Production & transport

     Les récoltes se faisaient essentiellement dans le milieu naturel. On ne trouve quasiment aucune trace de bassins ostréicoles mis à part celui de la méthode d’Orata. Mais, il semblerait que Les grands sites de production avaient toutefois une structure écologique qui permettaient leur culture, souvent des zones marécageuses en bord de mer recevant des alluvions utiles à la croissance de l’huître, tout en conservant par le jeu des marées une certaine salinité. Beaucoup de ces sites se seraient fait parallèlement à l’activité des marais salants, car leurs aménagements étaient propices à l’installation et à la croissance des huîtres.

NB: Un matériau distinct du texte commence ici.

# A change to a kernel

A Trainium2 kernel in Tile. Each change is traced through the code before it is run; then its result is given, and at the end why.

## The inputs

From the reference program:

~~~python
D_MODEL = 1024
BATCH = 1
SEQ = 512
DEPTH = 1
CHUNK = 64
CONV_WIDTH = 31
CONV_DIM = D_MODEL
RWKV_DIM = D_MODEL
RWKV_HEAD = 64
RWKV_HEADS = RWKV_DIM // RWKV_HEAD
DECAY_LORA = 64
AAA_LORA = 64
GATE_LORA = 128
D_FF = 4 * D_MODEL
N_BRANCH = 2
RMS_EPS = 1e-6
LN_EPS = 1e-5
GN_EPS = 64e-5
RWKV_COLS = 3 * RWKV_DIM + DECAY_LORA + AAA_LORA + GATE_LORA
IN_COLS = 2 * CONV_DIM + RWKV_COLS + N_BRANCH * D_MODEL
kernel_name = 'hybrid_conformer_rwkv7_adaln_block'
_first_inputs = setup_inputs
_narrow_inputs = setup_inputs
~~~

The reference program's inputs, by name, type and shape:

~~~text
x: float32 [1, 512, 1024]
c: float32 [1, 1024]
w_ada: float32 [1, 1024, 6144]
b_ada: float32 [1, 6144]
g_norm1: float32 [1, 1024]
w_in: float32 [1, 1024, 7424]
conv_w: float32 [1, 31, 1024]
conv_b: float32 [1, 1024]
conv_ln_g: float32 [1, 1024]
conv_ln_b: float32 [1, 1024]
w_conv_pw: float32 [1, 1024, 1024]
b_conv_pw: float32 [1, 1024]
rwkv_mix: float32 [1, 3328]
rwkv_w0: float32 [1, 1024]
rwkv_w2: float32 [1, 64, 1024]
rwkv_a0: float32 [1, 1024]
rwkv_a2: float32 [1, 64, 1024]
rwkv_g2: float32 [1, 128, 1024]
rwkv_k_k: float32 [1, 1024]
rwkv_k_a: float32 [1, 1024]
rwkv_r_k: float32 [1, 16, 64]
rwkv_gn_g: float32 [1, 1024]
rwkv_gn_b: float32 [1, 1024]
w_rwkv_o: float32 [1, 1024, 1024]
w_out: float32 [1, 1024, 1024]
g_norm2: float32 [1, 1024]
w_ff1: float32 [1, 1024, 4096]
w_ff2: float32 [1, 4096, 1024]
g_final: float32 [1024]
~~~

     Le transport des huîtres était facilité par le fait qu’en Gaule le climat tempéré favorisait leur survie. Au contraire, le transport sous de fortes températures pouvaient facilement tuer les huîtres. Le réseau hydrique de la Gaule est aussi très important comparé à d’autres régions, ce qui permettait d’installer des viviers de manière régulière le long des voies de commerce pour permettre aux huîtres de récupérer un peu de fraîcheur avant d’être vendues sur les marchés, soit avant de reprendre leur route plus loin. On a ainsi retrouvé des viviers, comme à Augustodunum (Autun) qui est à environ 500 km à la fois de l’Atlantique et la Méditerranée. Ils étaient situés notamment sur de grandes vias romaines, comme celle d’Agrippa.

     Mais, les romains semblait maîtriser une méthode dite de « trompage » qui consistait en une technique pour habituer les huîtres à vivre à l’air libre, ce qui avait également pour avantage d’affiner leur goût. Ainsi, les huîtres résistaient mieux aux transports.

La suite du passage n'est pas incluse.